As soon as you start talking, i'm sure the floodgates will open and it'll all ome pouring out.

Please go, you really need to. xx

swoosh · 03/01/2007 00:10

lol fussymummy. You should be called scarymummy!

I haven't cancelled and will do my best to be there tomorrow. Thing is it's a DS's naptime...

(can you see the excuse coming?)

OP posts:
fussymummy · 03/01/2007 00:22

My kids call me scarymummy all the time!!!

I'm not that bad, honest.

Children can sllep in pushchairs or car seats as well you know!!!!

No excuses allowed, i've been there and used them all myself, so i won't let you use them as well!!!!

You know you need to go, and you'll be thankfull that you did.

Even if you were bullied!!!!

Take care. xx

swoosh · 03/01/2007 01:48

I'm sure you're not really scary!

I'll report back so you know I went.

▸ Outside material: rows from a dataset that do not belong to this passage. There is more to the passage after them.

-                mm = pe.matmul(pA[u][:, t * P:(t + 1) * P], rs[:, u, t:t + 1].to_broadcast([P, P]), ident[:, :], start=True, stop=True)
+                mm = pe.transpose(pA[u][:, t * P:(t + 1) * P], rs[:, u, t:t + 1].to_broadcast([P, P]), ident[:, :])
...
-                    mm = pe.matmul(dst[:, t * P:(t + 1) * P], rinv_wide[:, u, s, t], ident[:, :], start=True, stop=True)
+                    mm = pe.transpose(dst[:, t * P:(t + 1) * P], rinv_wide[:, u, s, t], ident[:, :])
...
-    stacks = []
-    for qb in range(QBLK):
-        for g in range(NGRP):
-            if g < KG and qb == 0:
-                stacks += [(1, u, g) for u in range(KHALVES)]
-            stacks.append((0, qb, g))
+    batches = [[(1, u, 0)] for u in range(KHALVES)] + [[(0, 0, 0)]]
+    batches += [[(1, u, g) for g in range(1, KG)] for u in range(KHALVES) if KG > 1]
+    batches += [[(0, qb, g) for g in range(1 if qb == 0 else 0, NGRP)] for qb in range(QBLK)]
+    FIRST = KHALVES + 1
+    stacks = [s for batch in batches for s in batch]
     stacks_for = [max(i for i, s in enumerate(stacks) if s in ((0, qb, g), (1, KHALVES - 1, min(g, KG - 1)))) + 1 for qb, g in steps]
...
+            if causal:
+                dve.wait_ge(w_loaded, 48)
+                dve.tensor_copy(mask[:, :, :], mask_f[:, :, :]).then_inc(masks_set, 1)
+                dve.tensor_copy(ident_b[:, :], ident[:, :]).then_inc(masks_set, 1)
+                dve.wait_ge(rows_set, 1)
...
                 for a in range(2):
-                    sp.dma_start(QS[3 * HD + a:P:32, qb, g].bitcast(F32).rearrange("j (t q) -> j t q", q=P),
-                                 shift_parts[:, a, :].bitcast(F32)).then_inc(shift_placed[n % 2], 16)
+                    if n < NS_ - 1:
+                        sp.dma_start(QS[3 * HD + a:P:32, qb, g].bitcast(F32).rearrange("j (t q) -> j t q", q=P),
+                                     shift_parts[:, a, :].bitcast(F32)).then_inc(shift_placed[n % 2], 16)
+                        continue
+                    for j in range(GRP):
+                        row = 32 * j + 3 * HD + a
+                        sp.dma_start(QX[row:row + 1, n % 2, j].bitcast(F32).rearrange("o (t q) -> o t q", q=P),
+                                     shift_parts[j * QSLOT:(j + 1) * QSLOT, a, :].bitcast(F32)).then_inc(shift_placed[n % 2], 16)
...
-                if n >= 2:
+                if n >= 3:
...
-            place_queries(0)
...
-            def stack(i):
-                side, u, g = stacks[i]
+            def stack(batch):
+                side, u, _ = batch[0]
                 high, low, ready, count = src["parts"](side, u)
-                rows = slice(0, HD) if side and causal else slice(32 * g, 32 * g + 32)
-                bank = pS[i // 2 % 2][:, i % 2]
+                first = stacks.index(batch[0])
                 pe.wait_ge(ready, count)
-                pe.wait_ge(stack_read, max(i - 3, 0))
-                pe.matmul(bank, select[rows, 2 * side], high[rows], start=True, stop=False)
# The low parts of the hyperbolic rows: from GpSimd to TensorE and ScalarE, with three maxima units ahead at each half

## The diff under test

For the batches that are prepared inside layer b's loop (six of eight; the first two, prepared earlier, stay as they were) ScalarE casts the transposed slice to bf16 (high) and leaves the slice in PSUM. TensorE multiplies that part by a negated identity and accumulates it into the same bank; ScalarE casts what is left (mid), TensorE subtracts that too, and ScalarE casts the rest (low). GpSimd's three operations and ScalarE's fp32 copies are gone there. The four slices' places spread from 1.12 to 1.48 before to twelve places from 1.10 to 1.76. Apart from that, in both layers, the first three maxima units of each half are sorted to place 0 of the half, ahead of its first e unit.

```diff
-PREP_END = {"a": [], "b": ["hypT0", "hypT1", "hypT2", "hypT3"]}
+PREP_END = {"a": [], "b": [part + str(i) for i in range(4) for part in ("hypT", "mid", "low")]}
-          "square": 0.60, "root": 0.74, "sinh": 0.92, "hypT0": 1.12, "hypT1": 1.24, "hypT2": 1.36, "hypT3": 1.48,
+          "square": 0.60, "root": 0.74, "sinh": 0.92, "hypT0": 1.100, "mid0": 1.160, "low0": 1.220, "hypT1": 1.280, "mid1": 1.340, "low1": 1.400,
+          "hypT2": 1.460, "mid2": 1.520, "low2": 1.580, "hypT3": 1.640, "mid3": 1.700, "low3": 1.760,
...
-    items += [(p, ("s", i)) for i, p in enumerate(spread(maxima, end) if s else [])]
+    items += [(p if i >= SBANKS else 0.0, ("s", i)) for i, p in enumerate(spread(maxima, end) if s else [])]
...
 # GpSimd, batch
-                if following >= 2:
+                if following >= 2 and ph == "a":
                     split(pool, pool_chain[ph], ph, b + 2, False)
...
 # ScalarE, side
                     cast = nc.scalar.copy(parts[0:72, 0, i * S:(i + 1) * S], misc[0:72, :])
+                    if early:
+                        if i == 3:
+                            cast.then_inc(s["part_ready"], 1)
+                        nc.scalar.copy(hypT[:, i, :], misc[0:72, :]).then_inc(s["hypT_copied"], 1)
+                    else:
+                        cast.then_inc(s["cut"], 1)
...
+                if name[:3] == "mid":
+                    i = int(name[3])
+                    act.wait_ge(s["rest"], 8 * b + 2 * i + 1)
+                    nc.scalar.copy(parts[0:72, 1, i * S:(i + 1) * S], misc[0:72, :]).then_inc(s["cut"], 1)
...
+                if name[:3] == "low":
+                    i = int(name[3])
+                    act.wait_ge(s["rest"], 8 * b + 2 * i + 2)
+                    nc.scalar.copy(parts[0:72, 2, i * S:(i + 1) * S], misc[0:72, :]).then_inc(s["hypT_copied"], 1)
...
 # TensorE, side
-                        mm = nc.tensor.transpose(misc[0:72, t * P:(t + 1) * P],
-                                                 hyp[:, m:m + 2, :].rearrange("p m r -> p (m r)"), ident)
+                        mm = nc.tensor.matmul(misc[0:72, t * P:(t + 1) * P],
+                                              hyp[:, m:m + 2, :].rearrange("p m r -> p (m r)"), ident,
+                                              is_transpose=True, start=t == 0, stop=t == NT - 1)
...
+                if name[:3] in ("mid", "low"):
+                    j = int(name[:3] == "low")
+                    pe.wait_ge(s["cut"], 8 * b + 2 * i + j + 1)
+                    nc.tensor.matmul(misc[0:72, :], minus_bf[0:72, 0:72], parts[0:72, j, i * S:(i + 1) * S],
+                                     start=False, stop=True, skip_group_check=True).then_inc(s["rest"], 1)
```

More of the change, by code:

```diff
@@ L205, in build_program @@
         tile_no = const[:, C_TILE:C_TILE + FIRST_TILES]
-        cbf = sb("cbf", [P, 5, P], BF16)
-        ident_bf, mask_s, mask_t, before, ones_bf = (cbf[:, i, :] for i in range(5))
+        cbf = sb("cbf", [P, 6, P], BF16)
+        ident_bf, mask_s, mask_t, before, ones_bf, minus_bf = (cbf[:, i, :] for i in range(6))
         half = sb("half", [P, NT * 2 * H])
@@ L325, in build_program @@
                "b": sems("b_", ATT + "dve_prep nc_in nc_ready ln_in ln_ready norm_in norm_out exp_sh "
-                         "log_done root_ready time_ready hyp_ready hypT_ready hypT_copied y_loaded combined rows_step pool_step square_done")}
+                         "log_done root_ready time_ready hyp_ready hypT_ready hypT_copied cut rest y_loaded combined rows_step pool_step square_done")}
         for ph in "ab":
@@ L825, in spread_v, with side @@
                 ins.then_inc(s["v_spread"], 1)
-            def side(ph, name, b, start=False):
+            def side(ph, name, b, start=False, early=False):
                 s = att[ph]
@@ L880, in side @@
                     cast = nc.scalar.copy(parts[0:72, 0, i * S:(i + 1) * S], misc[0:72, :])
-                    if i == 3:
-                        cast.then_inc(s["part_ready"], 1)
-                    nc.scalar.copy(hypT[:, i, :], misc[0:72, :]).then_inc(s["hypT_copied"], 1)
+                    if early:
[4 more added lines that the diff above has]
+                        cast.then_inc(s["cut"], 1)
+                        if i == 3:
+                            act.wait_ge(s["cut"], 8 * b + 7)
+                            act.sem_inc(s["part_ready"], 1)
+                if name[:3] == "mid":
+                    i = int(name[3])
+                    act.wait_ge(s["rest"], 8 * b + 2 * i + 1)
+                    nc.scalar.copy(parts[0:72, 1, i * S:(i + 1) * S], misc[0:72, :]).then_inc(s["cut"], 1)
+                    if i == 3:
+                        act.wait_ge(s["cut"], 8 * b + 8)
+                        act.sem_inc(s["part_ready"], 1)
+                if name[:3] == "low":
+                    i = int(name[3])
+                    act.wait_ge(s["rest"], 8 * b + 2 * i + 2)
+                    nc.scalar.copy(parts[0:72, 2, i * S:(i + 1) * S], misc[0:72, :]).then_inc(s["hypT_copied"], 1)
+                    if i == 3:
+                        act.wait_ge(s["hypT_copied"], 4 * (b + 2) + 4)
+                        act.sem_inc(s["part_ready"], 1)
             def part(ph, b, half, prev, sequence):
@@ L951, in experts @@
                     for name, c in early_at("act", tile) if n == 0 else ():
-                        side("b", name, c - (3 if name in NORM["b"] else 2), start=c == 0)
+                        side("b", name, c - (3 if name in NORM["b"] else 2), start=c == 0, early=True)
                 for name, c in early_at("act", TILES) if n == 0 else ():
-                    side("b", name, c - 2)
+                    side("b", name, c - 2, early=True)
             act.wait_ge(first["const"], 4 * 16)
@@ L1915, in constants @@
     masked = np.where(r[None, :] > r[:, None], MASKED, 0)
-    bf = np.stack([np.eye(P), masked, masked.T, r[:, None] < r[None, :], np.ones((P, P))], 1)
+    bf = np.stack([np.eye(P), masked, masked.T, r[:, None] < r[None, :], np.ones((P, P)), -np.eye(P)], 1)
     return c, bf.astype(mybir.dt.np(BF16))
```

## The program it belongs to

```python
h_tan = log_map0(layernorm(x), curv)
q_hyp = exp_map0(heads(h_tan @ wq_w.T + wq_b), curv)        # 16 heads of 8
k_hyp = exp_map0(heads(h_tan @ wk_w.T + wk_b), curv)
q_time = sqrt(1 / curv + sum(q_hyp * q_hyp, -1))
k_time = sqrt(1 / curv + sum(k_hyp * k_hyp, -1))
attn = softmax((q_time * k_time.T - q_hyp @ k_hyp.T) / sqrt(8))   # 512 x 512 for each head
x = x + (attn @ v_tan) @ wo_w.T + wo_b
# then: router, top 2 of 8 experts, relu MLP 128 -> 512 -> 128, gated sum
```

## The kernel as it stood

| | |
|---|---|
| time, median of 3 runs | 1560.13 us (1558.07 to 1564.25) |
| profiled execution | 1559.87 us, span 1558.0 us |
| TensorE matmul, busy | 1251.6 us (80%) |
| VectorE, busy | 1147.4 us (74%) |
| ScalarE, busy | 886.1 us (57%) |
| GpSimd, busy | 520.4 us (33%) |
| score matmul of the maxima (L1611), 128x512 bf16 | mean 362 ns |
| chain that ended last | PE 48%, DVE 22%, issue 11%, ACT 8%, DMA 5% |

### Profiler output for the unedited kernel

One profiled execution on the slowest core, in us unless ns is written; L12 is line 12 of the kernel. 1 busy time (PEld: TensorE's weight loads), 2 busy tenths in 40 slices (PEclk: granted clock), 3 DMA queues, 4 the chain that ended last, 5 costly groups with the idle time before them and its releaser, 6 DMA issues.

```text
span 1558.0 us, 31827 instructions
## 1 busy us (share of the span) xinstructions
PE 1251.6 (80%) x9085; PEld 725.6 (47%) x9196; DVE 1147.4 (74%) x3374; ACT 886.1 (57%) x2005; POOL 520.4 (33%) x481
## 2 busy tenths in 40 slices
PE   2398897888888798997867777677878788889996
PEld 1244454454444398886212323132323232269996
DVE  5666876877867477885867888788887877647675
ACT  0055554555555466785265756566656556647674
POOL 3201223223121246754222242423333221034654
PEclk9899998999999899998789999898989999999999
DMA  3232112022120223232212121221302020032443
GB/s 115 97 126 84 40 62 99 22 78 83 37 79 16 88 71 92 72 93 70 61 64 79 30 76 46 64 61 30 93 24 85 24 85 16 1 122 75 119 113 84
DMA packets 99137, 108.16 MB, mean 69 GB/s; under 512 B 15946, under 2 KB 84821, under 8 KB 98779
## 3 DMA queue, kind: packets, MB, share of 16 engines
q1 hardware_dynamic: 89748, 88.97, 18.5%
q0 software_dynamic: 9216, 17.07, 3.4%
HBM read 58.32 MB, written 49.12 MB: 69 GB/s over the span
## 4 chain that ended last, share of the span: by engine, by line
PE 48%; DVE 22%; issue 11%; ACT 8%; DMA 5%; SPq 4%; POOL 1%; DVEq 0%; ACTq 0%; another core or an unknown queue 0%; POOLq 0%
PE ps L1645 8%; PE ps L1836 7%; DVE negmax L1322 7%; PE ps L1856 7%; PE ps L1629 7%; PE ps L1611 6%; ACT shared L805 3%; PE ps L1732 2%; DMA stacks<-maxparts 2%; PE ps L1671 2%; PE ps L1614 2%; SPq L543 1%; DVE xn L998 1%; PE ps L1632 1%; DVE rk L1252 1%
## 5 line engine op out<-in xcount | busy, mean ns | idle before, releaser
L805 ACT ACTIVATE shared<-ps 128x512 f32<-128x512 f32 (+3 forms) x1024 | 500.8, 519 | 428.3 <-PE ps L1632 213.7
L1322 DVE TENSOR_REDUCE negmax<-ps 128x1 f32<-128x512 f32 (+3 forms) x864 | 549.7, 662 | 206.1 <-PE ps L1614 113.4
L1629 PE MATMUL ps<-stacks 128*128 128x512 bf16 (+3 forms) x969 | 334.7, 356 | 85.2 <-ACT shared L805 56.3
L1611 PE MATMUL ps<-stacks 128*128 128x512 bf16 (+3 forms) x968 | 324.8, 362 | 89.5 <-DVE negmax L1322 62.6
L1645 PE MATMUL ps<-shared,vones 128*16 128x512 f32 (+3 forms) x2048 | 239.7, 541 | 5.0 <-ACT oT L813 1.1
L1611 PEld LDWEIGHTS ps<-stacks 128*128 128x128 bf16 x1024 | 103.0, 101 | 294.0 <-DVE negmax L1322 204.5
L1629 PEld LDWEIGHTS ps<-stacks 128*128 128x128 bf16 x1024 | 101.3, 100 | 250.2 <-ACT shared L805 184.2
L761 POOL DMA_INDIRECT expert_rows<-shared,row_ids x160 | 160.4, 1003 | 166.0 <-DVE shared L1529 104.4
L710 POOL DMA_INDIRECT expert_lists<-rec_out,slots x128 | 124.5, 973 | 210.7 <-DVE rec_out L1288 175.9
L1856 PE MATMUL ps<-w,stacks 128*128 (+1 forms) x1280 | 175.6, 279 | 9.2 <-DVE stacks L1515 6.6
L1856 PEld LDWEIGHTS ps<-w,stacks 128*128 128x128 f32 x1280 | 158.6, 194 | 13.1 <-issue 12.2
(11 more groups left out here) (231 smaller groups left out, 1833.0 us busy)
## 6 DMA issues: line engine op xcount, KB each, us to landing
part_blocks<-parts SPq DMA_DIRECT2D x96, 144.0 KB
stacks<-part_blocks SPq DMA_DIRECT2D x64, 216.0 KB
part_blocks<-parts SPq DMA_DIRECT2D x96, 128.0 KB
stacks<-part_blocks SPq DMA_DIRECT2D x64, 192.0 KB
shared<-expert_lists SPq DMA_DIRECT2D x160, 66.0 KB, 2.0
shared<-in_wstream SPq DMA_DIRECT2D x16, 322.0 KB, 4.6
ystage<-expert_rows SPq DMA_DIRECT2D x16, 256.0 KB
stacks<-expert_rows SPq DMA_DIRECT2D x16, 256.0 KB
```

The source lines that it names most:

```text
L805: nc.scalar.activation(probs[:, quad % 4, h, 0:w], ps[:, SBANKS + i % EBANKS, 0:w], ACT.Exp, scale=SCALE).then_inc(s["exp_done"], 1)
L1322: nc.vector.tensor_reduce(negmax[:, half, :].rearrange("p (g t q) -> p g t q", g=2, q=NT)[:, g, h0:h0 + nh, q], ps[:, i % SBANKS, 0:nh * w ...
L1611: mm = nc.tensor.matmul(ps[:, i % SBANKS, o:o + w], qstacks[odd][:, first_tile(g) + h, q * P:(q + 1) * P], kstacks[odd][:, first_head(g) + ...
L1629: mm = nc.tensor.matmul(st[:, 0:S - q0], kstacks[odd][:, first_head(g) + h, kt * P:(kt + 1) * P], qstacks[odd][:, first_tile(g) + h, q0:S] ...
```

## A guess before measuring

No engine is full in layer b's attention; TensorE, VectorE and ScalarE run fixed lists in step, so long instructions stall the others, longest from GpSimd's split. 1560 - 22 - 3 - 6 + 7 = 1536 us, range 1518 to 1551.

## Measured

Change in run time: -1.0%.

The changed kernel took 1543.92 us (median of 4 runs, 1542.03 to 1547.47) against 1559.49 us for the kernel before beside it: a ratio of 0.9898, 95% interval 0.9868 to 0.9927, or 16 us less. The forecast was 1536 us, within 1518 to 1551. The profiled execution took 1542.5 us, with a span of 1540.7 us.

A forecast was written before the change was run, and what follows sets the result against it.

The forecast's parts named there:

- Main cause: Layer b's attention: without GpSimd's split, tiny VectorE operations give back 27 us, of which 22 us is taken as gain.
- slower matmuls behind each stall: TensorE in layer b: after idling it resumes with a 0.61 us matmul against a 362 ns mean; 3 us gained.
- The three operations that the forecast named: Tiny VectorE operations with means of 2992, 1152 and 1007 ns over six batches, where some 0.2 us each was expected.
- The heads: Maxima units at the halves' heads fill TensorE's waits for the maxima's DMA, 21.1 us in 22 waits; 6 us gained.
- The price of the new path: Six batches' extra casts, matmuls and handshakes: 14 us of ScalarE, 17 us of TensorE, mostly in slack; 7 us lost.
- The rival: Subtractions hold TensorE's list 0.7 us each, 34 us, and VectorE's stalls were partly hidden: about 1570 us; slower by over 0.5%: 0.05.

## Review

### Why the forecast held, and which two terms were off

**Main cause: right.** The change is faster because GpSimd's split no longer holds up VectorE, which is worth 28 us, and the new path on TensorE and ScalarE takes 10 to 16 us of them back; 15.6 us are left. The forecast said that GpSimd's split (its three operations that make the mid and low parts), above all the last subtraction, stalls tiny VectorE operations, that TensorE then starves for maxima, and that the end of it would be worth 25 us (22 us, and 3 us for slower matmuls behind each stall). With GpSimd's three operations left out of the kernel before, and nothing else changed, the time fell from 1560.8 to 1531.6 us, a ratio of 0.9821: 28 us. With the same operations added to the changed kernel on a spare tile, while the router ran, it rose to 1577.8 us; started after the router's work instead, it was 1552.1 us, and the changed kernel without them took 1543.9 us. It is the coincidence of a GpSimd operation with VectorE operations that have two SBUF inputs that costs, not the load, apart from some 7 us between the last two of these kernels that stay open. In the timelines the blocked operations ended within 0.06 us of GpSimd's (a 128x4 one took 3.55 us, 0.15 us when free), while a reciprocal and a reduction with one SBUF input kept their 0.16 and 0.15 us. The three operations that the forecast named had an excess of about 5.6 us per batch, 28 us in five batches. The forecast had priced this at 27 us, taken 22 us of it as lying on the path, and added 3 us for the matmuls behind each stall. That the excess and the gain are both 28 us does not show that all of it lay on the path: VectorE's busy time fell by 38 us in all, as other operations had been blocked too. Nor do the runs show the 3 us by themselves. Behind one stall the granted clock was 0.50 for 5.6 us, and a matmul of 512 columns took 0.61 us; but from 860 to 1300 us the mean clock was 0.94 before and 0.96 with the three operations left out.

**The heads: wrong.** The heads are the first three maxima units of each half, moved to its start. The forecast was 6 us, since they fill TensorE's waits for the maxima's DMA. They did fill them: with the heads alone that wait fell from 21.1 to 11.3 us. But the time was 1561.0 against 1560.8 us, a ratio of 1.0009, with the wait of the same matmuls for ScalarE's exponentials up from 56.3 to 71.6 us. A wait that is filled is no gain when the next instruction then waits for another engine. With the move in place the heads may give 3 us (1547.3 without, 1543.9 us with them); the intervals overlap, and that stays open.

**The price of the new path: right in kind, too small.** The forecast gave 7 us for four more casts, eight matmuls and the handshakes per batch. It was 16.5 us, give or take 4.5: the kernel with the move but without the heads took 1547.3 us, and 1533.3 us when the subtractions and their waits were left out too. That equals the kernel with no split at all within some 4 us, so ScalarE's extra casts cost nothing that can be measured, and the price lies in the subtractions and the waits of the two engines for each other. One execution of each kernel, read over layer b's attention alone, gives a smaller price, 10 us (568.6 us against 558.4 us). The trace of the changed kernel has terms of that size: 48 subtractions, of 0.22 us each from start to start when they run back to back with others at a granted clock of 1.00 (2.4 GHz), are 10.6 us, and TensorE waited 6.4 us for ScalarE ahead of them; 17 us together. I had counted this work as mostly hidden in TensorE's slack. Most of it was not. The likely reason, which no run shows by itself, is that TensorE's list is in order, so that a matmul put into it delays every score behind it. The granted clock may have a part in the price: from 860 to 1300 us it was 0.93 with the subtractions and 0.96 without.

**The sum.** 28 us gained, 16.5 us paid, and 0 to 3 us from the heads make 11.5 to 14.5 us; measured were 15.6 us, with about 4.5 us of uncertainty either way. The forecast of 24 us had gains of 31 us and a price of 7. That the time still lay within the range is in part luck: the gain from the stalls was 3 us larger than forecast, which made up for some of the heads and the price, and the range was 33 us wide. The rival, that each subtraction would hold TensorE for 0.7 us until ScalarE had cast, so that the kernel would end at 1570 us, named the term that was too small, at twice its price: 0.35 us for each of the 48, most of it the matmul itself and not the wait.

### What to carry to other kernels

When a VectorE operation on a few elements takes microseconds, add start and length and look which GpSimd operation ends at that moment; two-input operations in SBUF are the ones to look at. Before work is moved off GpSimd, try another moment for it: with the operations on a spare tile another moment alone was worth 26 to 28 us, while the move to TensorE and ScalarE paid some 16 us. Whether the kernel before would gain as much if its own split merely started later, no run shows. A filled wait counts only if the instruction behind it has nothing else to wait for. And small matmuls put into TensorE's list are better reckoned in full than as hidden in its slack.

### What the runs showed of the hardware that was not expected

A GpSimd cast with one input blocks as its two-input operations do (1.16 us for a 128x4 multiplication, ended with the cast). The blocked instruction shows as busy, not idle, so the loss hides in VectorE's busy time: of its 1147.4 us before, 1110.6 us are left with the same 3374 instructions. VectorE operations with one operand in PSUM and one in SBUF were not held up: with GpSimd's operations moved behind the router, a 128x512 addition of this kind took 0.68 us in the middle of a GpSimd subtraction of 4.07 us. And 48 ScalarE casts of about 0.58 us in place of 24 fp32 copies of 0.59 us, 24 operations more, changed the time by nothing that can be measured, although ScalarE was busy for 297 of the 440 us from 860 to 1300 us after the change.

I expect to feel a bit disheartened as I think I'll be told to just get on with things, but at least I have tried to get a bit of help.

Thanks for your support, fussymummy.

OP posts:
wetweekend · 03/01/2007 02:16

You might find that just telling the GP about the way you feel is enough for now. And if not, I'm sure they'll be able to help.